护短,极其护短,不要说他们几个她的学生,要是情况允许,只要听过她讲课的孩子她都想护在羽下,也不藏私,她会的,只要有人愿意学,她都愿意倾囊相授,可惜,世上只得一个柳卿。
没有野心,只要有太平日子过,她巴不得谁都别找上她。
想要一生一世一双人,所以他登基后给皇叔的封赏中什么都有,唯独没有美人,他不能让自己的先生委屈。
先生最想要的生活是和皇叔一起走遍天下,可惜,十年内都不知道能不能如愿。
……
他很了解他的先生,因为曾经有一段时间,不管他怎么控制自己,心神都会不由自主的去关注着先生的一举一动,直到……先生说她想要的是一生一世一双人,他知道自己给不了,不是因为美色,而是为这朝局的稳定,也许十年后江山尽在掌握,他能为所欲为,但是不管是还是三皇子的他,还是现在初为皇帝的他,都不能。
那么,还是师生吧,这样的关系,也能维持一辈子。
“皇上日理万机,我是不是改天来比较好?”调笑的声音传进耳朵,阙晓潜笑了,他这哪是日理万机,分明就是在出神。
“先生就别笑话朕了,难得你愿意进宫,做为朕的先生,是不是该提点提点朕?”
提点一个皇帝?她可不是魏征那类不怕死的,柳卿拿着团扇摇了摇,“你做得很好了,我该教的都已经教给你了,不该教的自然就得藏着点,再让我教……我可不会皇家的帝皇心术。”
但是先生,你的小故事里,皇帝的心思你掌握得很好,那种随时变幻的立场仿佛真是几个人在各种对话,各种倾轧,你怎么敢说自己不懂帝皇心术?
柳卿哪里知道那些故事让阙晓潜想到了那些,她明明就只是把看过的那些经典写出来而已,也就是阙晓潜,随便换个人做皇帝,可能都早让她喝孟婆汤了。
“皇上,今天进宫是有事要和你说。”从袖中拿出折叠好的丝帛,抖开最外面那张铺开在桌子上,“这是剩下的最后那一部分。”
“官制?”阙晓潜凑近看了看,确实是官制,前面那大半部分已经让几个老臣子心服口服了,虽然官位是裁掉了不少,但是相对的,一些以前没有的官职也多了不少,一比较,多出来的也不比裁掉的少。
这样的话,真要动起来世家的抵制就要小得多。
“先别急着看,皇上,这份官制你是不是想马上施行?”
“当然是,前面的已经琢磨得差不多透了,后面这些应该更容易,怎么,先生有意见?”
“没有,我怎么会有意见,事实上,皇上如此信任我,我才觉得吃惊。”
确实是吃惊,她以为怎么着,这份东西都要压一段时间才会动,毕竟新皇登基,虽然底子打得不错,会捣乱的人也控制起来了,但是才登基就这么大动作,容易引起反弹。
阙晓潜当然知道柳卿在想什么,笑了笑,这是他登基后难得的纯粹的,没有任何其他意义的笑,“明处有朕,暗处有皇叔,再者武有袁家,文有柳家,还有方熙锦,就算有人不服,朕也能打得他服。”
不错,有信心,柳卿看他这样,也就不在这上面纠结了,原本她今天来也不是说这个的,“皇上还记得去年举办过一次的科举吗?”
阙晓潜眼睛一亮,“先生的意思是再举办一次?”
“不止是再举办一次,我建议可以形成惯例,每三年举办一次,这样既不会埋没了人才,也给了消化人才的缓冲时间,而且,民间多隐姓埋名之人,有了一展长才的机会,他们一定不会错过,长此以往下去,我相信皇上一定能慢慢摆脱世家的掣肘,皇上觉得呢?”
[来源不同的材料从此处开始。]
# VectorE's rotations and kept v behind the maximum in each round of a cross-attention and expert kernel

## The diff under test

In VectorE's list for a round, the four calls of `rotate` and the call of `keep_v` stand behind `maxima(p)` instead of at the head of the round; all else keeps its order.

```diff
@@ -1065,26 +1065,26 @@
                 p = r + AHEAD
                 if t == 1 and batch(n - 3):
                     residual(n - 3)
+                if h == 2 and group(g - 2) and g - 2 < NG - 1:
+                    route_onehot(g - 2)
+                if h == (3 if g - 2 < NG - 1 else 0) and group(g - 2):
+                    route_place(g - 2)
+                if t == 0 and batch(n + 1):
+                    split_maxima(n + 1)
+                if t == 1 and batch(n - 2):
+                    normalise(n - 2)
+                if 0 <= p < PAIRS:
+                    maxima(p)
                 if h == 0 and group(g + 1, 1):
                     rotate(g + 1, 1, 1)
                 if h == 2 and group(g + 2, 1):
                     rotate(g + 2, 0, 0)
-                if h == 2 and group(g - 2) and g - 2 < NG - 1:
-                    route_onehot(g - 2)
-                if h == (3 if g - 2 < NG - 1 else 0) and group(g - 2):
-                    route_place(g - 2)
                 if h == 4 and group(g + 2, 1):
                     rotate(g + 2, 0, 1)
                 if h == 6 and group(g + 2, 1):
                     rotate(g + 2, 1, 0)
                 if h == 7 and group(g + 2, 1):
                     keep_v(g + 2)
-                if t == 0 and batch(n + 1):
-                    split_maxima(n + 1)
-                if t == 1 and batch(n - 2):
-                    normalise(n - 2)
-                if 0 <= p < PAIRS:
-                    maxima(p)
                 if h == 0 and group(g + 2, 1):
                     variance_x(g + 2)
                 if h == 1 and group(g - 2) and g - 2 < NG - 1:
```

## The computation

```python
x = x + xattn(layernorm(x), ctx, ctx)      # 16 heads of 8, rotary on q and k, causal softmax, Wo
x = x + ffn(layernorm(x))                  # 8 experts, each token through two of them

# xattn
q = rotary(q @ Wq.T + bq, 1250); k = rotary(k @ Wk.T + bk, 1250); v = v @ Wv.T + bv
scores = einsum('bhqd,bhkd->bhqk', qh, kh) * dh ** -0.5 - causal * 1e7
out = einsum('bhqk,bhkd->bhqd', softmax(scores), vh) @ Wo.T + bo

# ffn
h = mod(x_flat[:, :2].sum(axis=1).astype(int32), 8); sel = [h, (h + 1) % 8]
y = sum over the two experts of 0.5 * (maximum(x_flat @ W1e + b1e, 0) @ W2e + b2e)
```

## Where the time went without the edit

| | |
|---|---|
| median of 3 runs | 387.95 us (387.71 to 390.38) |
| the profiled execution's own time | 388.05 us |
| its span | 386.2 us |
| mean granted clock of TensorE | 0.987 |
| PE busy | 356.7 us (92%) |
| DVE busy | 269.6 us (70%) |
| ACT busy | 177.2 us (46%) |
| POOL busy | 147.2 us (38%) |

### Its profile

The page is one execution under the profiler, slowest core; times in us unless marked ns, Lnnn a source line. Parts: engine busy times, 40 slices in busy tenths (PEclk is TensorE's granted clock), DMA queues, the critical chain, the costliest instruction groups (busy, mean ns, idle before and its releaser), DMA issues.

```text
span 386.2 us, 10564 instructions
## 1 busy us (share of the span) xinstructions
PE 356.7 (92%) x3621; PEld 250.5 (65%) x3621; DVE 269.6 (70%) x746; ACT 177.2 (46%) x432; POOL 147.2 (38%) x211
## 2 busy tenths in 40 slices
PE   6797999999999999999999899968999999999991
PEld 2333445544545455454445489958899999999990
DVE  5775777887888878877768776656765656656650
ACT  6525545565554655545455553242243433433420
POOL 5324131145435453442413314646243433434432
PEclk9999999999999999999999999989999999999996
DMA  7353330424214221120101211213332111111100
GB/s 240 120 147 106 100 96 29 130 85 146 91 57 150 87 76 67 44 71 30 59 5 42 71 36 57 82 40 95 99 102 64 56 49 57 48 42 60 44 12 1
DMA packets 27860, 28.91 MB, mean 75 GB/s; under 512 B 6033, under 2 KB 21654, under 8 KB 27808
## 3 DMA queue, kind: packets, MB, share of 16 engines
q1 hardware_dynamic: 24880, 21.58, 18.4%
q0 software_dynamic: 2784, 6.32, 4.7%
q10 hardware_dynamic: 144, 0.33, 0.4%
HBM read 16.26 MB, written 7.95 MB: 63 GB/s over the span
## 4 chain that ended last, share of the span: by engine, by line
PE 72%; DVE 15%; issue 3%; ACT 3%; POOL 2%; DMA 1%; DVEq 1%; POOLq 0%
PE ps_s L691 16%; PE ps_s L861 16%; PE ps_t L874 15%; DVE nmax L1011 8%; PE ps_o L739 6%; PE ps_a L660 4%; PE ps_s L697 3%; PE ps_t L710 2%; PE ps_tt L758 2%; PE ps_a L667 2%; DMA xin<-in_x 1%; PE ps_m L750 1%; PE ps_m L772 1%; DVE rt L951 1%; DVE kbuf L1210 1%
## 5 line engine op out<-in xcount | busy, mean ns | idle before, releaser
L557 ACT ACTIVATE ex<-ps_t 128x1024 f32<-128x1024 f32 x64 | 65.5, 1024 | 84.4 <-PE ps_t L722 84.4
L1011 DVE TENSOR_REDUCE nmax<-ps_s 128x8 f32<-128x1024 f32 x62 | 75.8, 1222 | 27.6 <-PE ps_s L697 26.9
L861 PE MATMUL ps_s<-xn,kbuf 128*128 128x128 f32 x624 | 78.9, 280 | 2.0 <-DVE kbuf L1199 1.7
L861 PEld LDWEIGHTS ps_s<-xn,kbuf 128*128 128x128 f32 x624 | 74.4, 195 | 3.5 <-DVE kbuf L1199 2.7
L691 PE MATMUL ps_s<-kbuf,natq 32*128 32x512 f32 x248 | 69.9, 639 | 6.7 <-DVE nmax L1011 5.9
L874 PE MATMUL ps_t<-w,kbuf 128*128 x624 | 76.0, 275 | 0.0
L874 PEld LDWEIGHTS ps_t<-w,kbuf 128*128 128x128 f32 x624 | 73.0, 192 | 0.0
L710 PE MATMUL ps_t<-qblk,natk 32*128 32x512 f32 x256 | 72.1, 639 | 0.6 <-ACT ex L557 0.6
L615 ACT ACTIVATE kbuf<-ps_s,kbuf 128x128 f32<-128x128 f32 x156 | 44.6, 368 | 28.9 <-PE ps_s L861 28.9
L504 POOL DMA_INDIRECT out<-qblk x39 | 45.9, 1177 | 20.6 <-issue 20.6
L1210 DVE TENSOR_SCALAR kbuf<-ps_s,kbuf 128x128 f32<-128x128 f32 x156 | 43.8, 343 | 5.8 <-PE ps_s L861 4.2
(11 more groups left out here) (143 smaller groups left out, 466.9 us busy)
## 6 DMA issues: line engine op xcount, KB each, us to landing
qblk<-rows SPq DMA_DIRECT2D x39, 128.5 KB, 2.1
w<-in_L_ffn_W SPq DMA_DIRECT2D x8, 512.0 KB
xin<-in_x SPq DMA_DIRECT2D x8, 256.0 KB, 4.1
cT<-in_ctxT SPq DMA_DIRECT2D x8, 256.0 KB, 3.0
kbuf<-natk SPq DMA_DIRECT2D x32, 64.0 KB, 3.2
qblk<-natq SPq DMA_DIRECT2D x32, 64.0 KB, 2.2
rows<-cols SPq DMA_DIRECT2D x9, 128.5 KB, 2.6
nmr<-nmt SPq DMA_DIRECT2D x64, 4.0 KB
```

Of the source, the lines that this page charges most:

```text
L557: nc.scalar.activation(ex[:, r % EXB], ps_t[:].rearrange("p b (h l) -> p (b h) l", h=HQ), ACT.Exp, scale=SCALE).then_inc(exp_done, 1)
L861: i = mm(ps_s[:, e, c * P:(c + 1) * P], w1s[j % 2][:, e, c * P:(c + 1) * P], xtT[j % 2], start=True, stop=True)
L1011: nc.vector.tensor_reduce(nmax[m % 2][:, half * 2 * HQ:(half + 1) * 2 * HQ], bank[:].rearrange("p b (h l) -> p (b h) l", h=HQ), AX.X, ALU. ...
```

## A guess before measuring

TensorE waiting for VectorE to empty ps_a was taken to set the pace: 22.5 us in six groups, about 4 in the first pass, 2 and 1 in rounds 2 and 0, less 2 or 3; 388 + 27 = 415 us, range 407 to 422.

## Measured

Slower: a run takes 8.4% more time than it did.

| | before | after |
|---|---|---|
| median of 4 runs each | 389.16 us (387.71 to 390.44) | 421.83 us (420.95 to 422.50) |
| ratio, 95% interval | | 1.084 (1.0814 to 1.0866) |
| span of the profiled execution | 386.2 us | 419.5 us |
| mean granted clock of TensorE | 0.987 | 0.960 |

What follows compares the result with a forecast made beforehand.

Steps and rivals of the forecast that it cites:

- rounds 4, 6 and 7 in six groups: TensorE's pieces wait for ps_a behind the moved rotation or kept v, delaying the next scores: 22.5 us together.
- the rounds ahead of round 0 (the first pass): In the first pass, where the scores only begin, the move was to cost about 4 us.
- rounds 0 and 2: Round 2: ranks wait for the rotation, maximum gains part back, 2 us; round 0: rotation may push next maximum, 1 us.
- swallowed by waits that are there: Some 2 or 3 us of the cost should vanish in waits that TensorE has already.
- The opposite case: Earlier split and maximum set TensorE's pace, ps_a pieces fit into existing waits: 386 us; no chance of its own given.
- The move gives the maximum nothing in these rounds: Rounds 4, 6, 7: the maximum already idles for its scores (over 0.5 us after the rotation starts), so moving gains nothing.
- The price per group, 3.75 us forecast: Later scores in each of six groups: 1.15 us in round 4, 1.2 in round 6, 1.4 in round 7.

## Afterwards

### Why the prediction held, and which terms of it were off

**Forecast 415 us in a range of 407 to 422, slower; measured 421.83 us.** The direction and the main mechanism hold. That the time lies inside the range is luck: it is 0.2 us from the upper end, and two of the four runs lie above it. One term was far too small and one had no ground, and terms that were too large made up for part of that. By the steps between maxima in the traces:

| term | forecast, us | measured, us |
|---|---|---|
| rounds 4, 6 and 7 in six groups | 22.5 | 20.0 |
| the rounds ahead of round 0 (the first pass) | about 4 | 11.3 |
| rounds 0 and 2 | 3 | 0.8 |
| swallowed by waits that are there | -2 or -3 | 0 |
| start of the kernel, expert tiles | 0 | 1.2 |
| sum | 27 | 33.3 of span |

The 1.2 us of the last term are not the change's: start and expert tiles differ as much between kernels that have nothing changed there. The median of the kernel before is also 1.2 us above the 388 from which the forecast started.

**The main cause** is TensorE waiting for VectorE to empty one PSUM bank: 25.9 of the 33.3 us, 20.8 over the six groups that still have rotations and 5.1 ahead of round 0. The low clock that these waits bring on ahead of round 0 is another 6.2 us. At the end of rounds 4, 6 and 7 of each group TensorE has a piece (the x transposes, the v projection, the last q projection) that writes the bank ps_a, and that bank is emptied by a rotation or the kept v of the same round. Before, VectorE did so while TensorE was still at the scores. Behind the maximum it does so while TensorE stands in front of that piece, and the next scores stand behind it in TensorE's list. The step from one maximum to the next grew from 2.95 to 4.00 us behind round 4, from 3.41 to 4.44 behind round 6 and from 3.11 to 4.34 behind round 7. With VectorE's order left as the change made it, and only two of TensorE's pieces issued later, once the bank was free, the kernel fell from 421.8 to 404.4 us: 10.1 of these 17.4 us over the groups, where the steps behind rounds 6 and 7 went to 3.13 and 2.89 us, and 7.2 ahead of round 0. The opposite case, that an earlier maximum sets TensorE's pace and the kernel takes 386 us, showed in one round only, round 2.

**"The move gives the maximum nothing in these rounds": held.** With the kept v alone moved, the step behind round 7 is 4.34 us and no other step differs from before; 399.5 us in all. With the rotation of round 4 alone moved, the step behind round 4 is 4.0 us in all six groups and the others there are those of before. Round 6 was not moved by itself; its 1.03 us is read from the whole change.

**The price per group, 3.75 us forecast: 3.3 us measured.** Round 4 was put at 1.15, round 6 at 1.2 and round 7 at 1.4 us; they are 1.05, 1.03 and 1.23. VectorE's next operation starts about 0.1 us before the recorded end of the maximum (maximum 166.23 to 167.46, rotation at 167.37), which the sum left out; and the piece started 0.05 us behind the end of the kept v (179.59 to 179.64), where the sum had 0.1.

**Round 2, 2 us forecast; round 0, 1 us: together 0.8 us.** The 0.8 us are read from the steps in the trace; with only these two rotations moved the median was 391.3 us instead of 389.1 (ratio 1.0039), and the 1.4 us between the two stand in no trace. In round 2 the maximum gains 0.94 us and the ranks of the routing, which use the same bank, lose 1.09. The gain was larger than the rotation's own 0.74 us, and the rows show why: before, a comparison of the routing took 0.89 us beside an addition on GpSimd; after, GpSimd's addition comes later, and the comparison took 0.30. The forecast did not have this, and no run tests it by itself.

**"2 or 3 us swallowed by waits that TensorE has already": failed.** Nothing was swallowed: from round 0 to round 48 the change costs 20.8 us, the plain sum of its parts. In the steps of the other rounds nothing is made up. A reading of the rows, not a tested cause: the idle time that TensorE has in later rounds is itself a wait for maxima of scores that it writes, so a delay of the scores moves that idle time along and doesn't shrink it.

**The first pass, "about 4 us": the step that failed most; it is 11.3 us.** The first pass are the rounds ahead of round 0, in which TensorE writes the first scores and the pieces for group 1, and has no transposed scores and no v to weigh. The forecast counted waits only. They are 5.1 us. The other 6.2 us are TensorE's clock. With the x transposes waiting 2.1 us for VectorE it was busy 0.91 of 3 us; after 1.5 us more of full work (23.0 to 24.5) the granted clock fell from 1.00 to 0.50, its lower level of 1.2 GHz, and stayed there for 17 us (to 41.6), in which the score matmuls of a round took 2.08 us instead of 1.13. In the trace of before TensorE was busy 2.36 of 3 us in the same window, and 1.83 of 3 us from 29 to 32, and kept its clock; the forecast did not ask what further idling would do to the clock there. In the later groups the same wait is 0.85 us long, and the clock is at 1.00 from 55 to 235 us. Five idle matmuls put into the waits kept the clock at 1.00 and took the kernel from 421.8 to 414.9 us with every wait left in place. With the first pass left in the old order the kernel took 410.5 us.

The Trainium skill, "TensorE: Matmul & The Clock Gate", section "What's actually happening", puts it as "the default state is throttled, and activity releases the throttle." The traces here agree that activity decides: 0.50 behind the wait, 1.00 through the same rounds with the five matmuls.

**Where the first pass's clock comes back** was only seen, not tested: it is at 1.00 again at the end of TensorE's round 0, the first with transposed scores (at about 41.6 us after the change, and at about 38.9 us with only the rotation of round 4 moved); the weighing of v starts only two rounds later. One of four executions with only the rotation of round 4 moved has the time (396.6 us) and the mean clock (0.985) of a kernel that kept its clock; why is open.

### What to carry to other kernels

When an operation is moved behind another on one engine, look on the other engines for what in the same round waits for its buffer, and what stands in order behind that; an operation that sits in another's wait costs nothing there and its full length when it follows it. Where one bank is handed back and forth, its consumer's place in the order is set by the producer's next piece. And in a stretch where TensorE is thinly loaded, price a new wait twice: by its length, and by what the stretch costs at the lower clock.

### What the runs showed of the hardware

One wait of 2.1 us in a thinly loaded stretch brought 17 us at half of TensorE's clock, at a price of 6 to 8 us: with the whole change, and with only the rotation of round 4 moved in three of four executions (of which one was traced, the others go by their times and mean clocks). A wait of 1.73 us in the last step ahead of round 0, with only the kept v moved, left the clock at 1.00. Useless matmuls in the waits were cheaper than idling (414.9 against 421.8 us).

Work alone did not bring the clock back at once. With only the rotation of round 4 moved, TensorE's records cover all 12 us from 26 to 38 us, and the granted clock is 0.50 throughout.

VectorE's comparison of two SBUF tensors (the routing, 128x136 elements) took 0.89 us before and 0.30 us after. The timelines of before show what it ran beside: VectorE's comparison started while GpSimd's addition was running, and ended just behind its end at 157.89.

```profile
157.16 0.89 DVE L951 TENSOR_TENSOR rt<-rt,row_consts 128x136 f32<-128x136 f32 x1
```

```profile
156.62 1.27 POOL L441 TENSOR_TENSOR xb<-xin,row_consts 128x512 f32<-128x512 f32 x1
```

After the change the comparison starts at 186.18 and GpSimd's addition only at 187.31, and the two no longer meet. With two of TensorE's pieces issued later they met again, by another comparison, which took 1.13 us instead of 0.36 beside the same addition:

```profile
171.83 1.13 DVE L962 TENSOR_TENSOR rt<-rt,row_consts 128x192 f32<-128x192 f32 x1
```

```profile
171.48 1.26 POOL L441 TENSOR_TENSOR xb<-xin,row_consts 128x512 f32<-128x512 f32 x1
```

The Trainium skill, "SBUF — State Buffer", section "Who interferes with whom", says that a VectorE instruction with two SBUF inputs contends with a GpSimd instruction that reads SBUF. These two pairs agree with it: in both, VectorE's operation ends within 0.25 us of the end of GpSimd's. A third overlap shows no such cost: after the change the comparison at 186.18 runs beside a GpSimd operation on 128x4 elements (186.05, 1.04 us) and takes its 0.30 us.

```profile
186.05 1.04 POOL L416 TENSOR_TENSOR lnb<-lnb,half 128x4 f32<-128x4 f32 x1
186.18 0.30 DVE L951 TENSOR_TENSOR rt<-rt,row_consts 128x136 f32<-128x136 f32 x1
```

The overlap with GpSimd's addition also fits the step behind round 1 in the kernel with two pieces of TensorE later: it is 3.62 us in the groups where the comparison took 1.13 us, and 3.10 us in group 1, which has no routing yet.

确实如此,他怎么把科举给忘了?和老臣商议时,也总是只考虑到现有官位上的人,现在朝官中,除了几个去年科举中举的人才慢慢爬到了朝官边缘,其他的不还都是世家之人吗?
就算现在三五年内起用不了几个民间之人,十年二十年后呢?世家还能对皇家有多少影响?
“那今年不是来不及了?去年那次这个时间都进入最后一考了。”
还真是说风就是雨啊,柳卿喝了口茶,“今年当然是来不及了,但是皇上别忘了,去年中举的一共有二百二十六人,现在朝堂中才几个?还都是没站稳脚跟的,既然都已经快下放一年了,这一年成绩如此,皇上是不是该考核一下?觉得能起用的就把他们调派到适合的官位上,这个时候,不是正好把新的官制推出来吗?”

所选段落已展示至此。